Uncivil behavior is not even all that sane
For years, many of us felt like freaks before finding this community. To reinforce feelings of rejection in our brothers and sisters by deliberately withholding human decency, or subjecting them to deliberate hardship, is just not defensible. Those who find themselves constantly at war with or inflicting imperious behavior on their scene fellows, would do well to begin some serious soul searching and perhaps seeking out the help of a professional. Three years on the couch did a lot of good for me.

Thirdly, we need to recognize that changing our own behavior is the principal goal. Assholes (and we have a fair share of them) are not looking to change. The gossips, scolds, hypocrites, and Macavells are not going to read this piece, at least not with an eye towards cleaning up their own behavior. We will have to change our own behavior first. We must learn to extend kindness, decency, care and concern beyond our personal circle to members of the community at large. We can't force others to change, so we must strive to make the changes in ourselves. We must hold ourselves to a higher standard and ideally establish higher standards. Make incivility part of how we grade our brothers in leather and ourselves. Even when we feel we have been wronged, we must strive to behave honorably. Mathatman Ghandi said, "We must become the change we wish to see in the world."

But for those who are unconvinced, who feel their behavior should not be constricted by what other adults would describe as common decency, consider this: Even at the most crass, selfish level possible, one reason to refrain from meanness, gossip, and other expressions of incivility is that they frankly don't work as long-term tactics.

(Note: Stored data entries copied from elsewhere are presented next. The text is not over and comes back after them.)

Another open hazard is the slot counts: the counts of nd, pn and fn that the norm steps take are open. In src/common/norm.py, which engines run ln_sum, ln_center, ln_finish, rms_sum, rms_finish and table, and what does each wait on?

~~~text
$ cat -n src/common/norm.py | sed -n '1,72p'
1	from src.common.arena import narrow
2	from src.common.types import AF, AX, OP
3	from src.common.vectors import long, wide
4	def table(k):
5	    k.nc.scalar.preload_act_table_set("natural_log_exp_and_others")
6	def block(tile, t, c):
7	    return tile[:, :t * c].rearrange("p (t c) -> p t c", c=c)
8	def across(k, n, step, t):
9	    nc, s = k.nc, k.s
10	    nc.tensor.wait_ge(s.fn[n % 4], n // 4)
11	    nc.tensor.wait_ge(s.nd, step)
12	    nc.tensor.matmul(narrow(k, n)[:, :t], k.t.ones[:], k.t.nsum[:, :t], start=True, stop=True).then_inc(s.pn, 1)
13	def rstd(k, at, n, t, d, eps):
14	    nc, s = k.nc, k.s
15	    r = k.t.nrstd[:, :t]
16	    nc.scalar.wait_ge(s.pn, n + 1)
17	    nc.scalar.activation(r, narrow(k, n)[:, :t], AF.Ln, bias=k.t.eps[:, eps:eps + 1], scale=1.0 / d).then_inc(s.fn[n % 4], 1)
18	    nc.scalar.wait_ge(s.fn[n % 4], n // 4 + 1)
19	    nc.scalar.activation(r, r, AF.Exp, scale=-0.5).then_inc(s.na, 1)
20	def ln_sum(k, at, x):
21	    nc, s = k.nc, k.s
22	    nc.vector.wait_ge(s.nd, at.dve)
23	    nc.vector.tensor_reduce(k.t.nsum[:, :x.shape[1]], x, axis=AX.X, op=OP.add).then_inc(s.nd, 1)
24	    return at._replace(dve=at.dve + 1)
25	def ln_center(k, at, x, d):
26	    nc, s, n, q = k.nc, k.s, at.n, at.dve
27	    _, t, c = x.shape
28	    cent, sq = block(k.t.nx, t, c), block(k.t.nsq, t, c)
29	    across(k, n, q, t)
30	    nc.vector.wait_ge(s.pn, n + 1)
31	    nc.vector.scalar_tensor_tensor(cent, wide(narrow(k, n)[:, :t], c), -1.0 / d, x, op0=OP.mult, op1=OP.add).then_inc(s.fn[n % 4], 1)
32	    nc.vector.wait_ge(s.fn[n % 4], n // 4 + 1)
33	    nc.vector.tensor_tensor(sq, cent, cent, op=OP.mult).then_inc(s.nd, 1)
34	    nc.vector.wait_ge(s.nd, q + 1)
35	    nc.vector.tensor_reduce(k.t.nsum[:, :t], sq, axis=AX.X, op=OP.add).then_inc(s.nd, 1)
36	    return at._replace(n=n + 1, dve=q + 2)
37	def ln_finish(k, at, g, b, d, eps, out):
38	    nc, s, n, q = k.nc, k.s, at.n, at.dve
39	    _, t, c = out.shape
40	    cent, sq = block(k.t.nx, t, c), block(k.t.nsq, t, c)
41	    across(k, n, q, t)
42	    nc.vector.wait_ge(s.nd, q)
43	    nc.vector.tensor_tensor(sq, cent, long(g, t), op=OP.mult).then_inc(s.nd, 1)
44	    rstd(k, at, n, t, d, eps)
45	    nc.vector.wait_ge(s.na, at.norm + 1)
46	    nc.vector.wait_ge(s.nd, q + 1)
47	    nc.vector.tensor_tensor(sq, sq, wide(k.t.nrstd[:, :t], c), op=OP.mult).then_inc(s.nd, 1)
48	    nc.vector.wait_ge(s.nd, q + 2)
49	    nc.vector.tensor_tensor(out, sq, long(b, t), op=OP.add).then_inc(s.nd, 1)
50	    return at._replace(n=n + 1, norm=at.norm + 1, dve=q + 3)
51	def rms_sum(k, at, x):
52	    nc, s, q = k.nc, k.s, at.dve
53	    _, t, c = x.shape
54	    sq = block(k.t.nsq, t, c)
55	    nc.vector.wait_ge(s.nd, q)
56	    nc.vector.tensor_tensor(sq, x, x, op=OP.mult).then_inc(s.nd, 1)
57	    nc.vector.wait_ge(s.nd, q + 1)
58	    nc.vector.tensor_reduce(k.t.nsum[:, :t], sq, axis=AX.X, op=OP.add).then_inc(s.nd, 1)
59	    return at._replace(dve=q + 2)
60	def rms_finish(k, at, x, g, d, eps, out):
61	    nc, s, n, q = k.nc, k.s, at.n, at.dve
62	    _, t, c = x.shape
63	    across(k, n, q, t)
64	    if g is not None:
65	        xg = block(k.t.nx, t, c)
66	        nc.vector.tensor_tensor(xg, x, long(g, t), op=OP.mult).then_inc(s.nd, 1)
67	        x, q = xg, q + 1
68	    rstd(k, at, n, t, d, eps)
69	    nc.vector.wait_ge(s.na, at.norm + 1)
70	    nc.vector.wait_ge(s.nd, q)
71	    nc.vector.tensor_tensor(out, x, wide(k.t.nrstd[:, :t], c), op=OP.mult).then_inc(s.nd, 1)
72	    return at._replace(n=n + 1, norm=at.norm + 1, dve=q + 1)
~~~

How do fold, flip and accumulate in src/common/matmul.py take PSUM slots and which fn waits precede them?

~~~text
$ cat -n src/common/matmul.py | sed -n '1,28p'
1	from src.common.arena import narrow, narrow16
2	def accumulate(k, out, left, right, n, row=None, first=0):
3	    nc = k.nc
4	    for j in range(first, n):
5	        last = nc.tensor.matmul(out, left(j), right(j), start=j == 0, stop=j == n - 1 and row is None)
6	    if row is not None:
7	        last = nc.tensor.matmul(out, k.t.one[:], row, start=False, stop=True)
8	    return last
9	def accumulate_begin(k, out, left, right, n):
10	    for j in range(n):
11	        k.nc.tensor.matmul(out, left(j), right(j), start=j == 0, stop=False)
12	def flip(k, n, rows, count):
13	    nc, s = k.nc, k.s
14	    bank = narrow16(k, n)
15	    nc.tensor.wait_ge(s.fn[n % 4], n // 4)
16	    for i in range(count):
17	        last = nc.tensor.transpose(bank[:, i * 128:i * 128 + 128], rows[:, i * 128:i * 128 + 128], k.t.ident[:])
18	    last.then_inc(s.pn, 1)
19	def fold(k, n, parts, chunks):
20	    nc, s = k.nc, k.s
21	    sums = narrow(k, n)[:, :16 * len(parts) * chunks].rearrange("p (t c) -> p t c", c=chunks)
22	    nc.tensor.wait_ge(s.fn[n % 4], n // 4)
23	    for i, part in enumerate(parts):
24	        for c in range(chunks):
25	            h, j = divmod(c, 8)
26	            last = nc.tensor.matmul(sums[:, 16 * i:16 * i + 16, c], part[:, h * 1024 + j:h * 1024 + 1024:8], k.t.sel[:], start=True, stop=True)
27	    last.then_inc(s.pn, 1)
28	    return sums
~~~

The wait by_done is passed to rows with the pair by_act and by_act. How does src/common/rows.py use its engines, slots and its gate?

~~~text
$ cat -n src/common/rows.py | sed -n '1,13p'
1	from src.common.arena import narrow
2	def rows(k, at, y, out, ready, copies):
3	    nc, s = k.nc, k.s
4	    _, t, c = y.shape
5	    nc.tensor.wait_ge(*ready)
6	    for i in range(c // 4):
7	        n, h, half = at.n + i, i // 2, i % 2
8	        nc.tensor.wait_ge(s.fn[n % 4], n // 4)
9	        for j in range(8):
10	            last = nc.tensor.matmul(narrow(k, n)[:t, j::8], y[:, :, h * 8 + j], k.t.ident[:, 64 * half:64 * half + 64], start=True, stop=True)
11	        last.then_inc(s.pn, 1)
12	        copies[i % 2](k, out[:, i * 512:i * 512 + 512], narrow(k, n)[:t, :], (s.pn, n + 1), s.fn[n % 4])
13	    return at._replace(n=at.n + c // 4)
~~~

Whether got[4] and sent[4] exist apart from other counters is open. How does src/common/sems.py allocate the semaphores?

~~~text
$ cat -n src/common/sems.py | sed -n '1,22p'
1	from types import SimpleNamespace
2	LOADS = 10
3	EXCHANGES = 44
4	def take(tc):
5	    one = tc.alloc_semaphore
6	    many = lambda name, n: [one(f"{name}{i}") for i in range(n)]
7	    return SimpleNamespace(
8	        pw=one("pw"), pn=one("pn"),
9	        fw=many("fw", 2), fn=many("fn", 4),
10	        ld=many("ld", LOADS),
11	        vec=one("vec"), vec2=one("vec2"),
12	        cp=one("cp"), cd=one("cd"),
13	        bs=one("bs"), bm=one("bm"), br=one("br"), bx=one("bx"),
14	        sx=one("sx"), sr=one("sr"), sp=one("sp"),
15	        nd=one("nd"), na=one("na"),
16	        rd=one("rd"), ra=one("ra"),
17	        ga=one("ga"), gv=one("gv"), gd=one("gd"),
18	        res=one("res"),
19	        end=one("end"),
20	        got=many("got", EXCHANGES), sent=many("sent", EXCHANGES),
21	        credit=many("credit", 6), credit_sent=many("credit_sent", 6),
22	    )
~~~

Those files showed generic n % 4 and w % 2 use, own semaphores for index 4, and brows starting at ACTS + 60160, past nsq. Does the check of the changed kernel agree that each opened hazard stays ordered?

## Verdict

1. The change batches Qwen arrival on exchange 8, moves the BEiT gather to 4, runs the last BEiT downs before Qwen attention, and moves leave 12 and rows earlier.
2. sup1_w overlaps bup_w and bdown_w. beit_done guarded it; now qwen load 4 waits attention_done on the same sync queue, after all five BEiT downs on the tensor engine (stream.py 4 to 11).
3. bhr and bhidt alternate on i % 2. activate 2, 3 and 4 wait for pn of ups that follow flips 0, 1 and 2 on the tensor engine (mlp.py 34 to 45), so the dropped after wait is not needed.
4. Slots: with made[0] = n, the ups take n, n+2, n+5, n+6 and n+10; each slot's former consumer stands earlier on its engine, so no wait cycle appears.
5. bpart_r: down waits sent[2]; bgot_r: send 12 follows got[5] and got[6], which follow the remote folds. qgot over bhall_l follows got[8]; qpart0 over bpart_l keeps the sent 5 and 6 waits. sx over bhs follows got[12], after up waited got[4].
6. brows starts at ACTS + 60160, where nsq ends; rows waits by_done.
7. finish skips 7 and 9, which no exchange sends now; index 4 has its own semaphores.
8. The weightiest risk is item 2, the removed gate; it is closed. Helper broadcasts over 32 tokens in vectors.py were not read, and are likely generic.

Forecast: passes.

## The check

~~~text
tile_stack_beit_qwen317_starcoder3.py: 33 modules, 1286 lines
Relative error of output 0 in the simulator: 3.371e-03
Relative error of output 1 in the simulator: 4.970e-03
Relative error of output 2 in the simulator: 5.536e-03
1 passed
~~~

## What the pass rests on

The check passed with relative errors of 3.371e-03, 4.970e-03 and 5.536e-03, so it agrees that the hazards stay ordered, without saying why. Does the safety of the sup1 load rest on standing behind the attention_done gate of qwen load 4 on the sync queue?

Even those who hate with all the passion in their hearts have no durable long-term means of persecuting others. Incivility is only effective in the way a nightstick is: it definitely helps to win fights, especially against an unarmed foe. But soon, you run into problems. People don't like getting clubbed. They don't even like others getting clubbed, and once you become known as someone who does it, it starts costing you. While the dictators of history silenced their enemies through murder, torture, or war, not even the most domly of dominants or the haughtiest of scene bureaucrats hold any lasting means of oppression. Oh, people can cut you from party lists, speak unkindly of you, warn potential partners against playing with you and attempt to exclude you from their activities and social circles.

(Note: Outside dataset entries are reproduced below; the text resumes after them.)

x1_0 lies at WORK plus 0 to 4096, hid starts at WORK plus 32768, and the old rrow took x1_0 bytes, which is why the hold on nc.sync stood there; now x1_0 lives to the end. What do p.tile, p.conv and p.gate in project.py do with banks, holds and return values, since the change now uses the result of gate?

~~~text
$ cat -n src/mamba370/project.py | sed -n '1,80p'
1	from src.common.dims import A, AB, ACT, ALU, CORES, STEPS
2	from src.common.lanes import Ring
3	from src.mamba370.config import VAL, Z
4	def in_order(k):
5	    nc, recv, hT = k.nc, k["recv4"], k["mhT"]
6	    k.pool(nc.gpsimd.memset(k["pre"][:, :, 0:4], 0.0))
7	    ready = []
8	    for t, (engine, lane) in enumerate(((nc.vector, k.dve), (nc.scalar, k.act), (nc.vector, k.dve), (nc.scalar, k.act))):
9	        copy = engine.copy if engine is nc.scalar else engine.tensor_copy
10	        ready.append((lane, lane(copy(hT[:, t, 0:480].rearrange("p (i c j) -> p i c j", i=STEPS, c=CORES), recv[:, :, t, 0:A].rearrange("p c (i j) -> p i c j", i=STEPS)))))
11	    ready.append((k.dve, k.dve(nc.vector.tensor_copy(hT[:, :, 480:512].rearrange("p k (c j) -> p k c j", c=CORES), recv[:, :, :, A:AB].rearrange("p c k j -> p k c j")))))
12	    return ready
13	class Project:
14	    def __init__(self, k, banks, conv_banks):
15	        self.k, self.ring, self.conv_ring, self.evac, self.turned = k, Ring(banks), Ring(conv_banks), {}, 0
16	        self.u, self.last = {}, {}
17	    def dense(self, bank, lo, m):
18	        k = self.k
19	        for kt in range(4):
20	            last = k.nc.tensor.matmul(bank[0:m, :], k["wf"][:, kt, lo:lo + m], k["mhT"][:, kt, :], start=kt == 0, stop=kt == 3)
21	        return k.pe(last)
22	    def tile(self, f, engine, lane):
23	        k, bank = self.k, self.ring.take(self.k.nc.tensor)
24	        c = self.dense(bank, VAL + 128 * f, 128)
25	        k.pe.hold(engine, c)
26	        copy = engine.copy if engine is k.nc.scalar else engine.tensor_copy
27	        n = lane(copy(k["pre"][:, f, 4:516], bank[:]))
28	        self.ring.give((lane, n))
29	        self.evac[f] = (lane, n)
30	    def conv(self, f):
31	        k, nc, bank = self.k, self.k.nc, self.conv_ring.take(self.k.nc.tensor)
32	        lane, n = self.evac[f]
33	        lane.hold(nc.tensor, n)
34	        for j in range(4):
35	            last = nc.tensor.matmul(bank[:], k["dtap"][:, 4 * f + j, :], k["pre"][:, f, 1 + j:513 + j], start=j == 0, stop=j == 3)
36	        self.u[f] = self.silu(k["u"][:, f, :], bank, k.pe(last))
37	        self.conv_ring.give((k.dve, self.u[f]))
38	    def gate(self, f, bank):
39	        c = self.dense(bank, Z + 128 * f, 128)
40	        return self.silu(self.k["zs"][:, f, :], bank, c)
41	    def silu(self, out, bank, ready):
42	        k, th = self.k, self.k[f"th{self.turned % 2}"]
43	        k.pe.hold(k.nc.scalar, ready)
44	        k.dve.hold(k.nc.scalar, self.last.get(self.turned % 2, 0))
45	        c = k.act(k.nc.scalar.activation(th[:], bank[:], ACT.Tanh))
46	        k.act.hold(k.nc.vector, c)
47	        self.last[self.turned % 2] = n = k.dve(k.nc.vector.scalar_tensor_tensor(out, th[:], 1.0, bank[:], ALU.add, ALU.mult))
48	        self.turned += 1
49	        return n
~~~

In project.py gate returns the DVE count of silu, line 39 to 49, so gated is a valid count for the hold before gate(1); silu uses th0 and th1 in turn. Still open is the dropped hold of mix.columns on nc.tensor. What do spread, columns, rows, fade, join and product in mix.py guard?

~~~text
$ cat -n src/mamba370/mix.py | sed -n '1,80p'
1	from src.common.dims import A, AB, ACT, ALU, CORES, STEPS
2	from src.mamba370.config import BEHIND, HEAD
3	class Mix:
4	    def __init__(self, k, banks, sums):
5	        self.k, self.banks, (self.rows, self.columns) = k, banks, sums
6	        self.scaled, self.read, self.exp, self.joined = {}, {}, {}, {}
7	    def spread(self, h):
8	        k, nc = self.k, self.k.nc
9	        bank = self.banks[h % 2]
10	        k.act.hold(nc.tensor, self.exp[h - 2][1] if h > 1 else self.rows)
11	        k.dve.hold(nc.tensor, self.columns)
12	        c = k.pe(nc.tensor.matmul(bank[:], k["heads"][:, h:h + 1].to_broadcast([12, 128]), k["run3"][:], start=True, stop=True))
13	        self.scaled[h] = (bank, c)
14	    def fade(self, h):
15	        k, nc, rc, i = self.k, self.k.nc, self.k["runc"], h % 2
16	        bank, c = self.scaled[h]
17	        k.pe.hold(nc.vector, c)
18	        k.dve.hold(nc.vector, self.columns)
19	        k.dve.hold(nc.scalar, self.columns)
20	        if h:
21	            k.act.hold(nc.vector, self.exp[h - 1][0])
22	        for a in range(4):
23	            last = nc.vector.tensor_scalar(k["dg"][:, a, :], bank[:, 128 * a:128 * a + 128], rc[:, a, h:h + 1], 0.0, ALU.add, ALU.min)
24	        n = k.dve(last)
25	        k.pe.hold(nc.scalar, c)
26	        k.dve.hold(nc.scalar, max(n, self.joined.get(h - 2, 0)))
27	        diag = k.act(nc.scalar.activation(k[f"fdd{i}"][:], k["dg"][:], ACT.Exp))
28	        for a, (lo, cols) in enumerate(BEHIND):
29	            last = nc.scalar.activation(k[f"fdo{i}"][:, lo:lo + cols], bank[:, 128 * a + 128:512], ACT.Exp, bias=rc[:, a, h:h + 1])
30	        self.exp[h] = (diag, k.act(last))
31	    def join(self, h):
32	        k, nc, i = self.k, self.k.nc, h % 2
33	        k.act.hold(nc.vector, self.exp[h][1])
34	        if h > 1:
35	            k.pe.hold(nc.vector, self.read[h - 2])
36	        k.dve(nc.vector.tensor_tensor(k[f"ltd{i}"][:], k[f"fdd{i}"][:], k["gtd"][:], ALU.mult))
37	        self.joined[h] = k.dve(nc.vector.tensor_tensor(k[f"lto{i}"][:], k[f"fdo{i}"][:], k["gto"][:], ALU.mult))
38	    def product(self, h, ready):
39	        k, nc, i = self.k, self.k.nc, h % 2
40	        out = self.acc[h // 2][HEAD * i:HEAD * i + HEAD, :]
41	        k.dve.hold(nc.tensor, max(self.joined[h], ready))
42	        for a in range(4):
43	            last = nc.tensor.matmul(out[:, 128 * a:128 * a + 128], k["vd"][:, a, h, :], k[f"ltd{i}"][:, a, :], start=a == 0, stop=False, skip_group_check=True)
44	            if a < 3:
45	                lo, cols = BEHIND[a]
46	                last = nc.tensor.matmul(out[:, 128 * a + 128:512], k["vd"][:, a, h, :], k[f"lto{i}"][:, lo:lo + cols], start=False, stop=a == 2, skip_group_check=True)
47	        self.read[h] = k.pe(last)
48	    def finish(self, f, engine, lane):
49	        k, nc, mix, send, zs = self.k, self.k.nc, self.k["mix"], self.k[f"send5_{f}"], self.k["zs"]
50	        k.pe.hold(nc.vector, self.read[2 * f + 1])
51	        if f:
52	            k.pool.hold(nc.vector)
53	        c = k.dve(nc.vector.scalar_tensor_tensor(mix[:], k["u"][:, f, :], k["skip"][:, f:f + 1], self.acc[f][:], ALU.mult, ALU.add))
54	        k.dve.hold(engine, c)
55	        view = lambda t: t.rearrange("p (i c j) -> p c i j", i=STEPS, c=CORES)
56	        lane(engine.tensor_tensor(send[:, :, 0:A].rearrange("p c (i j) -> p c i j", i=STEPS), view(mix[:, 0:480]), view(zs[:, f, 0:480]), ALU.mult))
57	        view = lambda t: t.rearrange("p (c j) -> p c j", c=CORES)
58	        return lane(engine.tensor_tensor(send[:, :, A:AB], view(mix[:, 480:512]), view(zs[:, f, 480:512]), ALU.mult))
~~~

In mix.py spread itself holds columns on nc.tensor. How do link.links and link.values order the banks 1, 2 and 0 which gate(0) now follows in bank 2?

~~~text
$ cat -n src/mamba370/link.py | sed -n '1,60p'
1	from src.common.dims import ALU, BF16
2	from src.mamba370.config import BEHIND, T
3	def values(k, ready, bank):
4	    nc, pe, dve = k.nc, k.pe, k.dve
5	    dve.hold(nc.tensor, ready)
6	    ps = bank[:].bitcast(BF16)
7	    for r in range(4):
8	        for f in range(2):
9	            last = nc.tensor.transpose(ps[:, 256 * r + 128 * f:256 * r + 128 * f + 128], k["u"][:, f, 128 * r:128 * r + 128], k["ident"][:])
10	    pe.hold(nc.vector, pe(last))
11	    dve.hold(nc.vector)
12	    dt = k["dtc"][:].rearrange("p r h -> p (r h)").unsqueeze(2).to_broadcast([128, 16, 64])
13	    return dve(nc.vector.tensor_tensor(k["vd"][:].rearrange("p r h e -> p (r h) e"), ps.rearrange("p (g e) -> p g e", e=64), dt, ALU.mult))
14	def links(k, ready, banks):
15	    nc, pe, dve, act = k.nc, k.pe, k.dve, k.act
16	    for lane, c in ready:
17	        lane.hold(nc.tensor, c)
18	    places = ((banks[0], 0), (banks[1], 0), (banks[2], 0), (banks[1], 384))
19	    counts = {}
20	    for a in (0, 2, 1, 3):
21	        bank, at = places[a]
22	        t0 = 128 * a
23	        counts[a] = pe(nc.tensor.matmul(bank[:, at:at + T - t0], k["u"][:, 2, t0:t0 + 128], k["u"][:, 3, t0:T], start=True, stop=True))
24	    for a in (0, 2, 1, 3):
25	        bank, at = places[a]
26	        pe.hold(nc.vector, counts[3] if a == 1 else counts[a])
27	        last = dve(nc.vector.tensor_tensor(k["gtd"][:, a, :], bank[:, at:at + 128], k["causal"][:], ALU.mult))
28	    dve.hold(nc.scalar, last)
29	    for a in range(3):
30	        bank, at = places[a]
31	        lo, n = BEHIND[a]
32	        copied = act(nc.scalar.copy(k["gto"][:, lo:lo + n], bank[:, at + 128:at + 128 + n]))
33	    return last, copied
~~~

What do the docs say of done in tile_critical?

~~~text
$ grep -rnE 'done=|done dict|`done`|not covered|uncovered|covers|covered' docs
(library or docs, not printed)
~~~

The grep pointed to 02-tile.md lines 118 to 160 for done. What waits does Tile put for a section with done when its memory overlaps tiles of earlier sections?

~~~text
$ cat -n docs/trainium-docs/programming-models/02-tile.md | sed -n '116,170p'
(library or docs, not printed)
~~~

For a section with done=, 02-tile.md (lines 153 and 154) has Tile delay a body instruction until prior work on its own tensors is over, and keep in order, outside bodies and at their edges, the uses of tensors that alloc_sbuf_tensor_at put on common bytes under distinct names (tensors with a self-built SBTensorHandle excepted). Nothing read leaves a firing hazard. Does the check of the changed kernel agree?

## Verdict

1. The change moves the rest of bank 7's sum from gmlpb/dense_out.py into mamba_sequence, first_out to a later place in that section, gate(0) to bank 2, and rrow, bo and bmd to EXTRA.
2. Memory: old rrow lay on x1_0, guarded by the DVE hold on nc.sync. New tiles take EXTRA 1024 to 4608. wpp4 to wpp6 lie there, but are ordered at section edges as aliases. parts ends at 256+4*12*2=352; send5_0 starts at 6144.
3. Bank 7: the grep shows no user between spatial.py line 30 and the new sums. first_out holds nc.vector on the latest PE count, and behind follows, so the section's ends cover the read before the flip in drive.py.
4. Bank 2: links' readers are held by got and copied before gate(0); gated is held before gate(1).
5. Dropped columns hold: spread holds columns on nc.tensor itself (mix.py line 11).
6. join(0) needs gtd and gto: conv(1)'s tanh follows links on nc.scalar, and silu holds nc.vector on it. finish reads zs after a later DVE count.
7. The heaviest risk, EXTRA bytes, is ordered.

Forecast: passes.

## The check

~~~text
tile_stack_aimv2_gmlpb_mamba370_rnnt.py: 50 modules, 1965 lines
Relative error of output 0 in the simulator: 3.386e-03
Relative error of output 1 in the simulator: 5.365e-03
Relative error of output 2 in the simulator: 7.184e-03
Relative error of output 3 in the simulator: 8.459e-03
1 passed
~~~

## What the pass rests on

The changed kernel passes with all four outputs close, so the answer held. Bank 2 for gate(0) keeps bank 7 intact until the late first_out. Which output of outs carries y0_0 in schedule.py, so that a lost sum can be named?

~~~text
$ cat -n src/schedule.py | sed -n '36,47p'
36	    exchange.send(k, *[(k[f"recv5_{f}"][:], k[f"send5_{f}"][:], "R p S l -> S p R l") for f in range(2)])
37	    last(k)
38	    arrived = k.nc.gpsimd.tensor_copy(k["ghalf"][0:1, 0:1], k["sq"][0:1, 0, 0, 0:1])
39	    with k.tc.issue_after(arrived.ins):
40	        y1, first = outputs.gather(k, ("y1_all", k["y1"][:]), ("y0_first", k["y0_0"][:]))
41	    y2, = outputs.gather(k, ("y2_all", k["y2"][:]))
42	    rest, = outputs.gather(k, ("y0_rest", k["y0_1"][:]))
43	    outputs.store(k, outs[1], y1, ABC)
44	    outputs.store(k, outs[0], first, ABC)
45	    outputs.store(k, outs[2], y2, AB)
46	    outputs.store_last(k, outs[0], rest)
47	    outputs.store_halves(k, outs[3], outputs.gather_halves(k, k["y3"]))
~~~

But, they can't stop you from speaking out against their unfairness (especially in the age of the internet), from meeting others, starting social circles of your own and throwing your own parties to which they are not invited. National and regional support groups have endured a few genuine tyrant wanna-bes, but none so powerful that they were able to escape their own inevitable decline and diminished reputations. People who steal from the club coffers, ignore safe words, spread malicious lies, violate trust, or attempt to steal the partners of others - invariably wind up with the reputations they deserve. Long story short, if enough people clean up their own behavior, then, in time, the power players, scene cops, abusers, and gossips, will find their bad behavior increasingly visible and increasingly frowned on. Perhaps, then there may be change.

And lastly, something needs to be said for the power and wisdom of accepting the scene as it is. It’s not perfect, nothing in life is. But many situations can be dealt with by calmly deciding to let them rob you of your joy. It isn’t necessarily easy, to forgive, forget and move on, not for me anyway. When I feel wronged my reflex inclination is to strike back, to retaliate, to really point out and dwell on the fact that I’ve been aggrieved. It’s always worked out better when I’ve succeeded in looking past the occasional annoyance, and injustice and made a note to not treat others in ways I haven’t liked being treated myself.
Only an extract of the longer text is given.